The Kalnik takes its source from the Tolev Spring at an altitude of 677 m, on the southern foothills of the Mikrene Heights of the fore-Balkan, some 1.5 km north of the village of Borima. Throughout its whole course the river flows westwards with a slight deviation to the north in a wide valley between the Mikrene Heights to the north and the Vasilyovska Mountain to the south. It flows into the Vit at an altitude of 250 m at the Boaza locality, south of the village of Peshterna.

Its drainage basin covers a territory of 263 km^{2} or 8.2% of the Vit's total.

The Kalnik has rain, snow and karst spring feed with high water in April–June and low water in July–October. The average annual discharge is 0.96 m^{3}/s.

== Settlements and economy ==
The river flows entirely in Lovech Province.

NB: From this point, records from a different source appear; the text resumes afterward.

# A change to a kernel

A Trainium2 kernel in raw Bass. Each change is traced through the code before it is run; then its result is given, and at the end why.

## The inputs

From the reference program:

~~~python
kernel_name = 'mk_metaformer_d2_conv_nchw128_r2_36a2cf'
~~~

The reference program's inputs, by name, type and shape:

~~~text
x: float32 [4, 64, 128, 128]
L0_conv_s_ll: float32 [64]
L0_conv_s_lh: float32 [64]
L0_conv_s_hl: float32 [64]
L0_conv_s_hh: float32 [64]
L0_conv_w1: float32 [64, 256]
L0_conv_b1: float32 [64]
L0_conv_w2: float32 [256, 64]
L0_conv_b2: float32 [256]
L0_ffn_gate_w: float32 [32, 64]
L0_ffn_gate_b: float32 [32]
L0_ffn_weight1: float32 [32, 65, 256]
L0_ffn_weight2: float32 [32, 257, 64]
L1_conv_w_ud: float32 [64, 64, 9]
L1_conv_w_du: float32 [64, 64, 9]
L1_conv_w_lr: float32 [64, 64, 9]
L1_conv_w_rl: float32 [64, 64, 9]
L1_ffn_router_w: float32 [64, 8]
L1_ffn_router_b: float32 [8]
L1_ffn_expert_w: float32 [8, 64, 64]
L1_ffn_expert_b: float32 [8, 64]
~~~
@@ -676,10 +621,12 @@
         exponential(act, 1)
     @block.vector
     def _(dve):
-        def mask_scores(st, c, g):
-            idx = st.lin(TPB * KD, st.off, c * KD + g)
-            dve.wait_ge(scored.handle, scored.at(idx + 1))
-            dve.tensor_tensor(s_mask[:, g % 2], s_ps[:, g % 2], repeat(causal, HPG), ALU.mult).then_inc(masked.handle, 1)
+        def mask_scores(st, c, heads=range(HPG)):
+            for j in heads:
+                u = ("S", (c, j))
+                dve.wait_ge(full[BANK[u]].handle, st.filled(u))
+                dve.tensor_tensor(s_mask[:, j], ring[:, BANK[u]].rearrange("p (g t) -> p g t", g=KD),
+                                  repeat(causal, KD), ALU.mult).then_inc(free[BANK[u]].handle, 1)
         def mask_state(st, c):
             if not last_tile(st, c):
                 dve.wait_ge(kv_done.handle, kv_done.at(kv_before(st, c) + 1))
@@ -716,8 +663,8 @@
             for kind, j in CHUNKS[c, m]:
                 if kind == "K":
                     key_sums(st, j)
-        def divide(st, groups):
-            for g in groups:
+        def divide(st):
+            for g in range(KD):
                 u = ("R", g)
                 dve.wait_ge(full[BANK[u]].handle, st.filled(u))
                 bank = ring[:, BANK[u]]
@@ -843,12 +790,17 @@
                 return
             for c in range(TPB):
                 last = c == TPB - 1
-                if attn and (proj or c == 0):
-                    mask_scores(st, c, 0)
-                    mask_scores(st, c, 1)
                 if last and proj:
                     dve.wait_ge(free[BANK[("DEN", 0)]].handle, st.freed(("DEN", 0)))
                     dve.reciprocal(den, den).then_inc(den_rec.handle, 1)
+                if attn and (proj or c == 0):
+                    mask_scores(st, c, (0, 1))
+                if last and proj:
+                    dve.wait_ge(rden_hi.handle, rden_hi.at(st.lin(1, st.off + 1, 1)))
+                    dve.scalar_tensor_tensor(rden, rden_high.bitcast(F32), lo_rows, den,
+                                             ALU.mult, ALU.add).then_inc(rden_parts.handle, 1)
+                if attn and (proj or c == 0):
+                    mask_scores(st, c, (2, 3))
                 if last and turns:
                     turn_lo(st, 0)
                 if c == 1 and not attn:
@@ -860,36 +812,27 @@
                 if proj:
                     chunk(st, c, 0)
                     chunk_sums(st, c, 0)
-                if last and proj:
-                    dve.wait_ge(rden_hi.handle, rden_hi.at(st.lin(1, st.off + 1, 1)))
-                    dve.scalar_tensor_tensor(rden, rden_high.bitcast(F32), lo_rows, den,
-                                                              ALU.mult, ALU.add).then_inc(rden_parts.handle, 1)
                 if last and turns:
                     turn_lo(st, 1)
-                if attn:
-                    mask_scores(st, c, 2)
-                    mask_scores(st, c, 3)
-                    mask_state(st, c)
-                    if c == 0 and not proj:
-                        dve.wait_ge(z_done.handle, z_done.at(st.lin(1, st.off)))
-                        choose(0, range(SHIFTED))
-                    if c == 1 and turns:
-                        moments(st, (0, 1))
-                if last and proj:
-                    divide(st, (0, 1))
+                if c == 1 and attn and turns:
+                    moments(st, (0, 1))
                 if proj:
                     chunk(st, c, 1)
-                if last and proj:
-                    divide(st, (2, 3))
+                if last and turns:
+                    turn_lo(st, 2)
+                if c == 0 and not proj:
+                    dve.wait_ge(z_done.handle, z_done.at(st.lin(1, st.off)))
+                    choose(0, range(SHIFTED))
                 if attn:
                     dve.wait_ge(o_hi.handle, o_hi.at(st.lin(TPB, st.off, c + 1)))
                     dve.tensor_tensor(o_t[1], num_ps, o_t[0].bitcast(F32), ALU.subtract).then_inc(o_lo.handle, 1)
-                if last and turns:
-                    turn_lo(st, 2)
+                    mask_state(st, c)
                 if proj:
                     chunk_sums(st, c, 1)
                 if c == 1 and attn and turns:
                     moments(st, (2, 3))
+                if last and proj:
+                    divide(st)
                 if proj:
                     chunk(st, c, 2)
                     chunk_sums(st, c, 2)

There are three villages along its course: Staro Selo in Troyan Municipality, Vasilkova Mahala in Slavshtitsa, Ugarchin Municipality and Balgarski Izvor in Teteven Municipality. Its waters are utilized for irrigation. The Sopot Reservoir with a volume of 61.8 million m^{3} is located in its upper course.

There are two roads of the national network through the Kalnik valley, a 12.3 km stretch of the first class I-4 road Yablanitsa–Veliko Tarnovo–Varna between Boaza and the village of Sopot, Lovech Province, and a 16 km section of the third class III-402 road Sopot–Troyan between Sopot and Staro Selo.